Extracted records
****************

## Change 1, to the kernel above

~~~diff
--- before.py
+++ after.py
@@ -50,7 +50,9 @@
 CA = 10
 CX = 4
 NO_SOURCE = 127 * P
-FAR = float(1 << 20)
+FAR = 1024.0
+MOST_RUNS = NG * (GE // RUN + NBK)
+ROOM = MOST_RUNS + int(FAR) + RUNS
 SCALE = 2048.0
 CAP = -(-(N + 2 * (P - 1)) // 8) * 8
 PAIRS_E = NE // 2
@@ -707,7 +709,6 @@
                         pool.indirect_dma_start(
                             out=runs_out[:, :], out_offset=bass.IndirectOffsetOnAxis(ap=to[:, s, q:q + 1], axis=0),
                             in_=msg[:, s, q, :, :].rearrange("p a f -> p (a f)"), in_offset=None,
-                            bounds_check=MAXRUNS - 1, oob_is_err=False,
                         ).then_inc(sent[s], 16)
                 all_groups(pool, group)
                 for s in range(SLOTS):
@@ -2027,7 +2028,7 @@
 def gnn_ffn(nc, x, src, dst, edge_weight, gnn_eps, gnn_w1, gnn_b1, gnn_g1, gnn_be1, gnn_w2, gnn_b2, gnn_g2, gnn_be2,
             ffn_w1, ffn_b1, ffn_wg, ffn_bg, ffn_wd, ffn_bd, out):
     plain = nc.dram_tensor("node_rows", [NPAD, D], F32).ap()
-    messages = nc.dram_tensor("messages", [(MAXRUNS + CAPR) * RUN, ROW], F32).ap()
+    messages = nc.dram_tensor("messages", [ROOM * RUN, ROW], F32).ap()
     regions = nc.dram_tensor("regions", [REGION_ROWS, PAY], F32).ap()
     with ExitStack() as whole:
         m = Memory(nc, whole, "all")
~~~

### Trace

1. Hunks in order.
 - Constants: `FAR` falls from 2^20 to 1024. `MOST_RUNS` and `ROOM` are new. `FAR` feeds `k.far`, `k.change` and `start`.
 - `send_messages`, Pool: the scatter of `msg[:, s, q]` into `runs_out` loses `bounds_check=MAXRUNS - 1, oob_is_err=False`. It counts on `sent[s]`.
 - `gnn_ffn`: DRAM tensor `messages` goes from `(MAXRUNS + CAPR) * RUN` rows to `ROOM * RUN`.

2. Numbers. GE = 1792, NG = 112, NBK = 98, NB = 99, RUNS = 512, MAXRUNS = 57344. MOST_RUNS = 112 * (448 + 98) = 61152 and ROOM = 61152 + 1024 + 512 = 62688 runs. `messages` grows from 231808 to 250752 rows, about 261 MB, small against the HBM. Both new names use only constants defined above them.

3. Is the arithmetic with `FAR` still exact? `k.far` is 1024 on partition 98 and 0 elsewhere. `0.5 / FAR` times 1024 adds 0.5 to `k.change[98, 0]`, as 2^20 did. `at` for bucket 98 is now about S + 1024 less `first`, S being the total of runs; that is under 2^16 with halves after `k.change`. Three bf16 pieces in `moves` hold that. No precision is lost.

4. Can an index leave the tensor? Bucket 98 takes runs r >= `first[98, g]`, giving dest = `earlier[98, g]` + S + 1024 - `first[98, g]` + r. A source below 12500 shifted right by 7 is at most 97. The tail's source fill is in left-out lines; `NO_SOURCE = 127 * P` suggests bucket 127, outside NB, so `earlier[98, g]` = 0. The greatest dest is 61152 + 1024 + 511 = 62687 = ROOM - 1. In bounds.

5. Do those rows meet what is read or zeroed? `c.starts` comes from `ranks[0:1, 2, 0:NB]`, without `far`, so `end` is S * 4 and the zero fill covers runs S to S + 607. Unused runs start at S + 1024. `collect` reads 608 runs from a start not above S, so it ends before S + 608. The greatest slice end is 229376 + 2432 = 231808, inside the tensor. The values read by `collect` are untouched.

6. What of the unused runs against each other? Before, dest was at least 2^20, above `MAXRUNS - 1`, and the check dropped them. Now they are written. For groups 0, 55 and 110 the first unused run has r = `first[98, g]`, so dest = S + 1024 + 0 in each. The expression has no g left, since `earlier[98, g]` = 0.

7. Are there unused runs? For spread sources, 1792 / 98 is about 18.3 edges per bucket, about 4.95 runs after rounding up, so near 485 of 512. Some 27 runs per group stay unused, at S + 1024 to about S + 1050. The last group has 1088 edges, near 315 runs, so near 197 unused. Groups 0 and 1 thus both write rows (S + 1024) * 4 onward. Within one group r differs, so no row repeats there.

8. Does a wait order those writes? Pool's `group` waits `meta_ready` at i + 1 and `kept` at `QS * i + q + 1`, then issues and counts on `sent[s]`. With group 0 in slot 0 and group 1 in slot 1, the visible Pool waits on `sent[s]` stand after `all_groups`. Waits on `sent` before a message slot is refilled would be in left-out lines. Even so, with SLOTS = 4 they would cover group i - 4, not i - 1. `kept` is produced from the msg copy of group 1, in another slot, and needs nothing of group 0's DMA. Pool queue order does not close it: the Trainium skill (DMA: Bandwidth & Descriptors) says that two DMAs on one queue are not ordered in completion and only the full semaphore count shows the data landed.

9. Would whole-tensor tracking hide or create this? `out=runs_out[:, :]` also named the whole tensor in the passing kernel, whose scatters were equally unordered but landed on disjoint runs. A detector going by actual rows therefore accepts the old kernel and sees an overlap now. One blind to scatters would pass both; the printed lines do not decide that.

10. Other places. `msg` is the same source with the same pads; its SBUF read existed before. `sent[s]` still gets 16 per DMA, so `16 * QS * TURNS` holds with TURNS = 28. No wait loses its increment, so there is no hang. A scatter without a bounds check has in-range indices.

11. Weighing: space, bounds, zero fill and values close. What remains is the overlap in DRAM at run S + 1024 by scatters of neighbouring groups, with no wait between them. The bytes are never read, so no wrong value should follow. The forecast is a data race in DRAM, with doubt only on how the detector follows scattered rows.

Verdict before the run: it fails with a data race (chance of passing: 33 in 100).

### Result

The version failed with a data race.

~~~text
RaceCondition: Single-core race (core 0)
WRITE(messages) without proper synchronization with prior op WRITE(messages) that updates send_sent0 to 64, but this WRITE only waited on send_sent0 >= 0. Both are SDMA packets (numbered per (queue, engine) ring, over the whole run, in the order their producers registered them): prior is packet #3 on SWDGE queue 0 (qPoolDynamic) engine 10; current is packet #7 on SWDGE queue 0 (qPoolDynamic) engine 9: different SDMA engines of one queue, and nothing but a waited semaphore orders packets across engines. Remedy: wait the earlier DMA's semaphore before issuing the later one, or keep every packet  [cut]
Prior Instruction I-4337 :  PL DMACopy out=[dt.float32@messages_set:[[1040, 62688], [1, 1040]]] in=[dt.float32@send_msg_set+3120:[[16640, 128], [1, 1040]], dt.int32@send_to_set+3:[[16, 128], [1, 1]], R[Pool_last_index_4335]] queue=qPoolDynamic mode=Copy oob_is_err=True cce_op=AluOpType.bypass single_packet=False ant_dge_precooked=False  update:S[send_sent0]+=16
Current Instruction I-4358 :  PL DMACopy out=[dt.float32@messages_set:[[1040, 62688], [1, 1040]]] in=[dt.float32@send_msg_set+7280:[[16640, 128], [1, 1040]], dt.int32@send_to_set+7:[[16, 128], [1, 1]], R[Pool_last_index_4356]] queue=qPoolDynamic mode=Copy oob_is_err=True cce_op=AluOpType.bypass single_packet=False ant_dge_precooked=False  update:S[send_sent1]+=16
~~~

****************

* **Problem details**: Scan the lines above for the word "counts" and copy every one where it occurs.

* **Answer to this exercise**:
 - `send_messages`, Pool: the scatter of `msg[:, s, q]` into `runs_out` loses `bounds_check=MAXRUNS - 1, oob_is_err=False`. It counts on `sent[s]`.
8. Does a wait order those writes? Pool's `group` waits `meta_ready` at i + 1 and `kept` at `QS * i + q + 1`, then issues and counts on `sent[s]`. With group 0 in slot 0 and group 1 in slot 1, the visible Pool waits on `sent[s]` stand after `all_groups`. Waits on `sent` before a message slot is refilled would be in left-out lines. Even so, with SLOTS = 4 they would cover group i - 4, not i - 1. `kept` is produced from the msg copy of group 1, in another slot, and needs nothing of group 0's DMA. Pool queue order does not close it: the Trainium skill (DMA: Bandwidth & Descriptors) says that two DMAs on one queue are not ordered in completion and only the full semaphore count shows the data landed.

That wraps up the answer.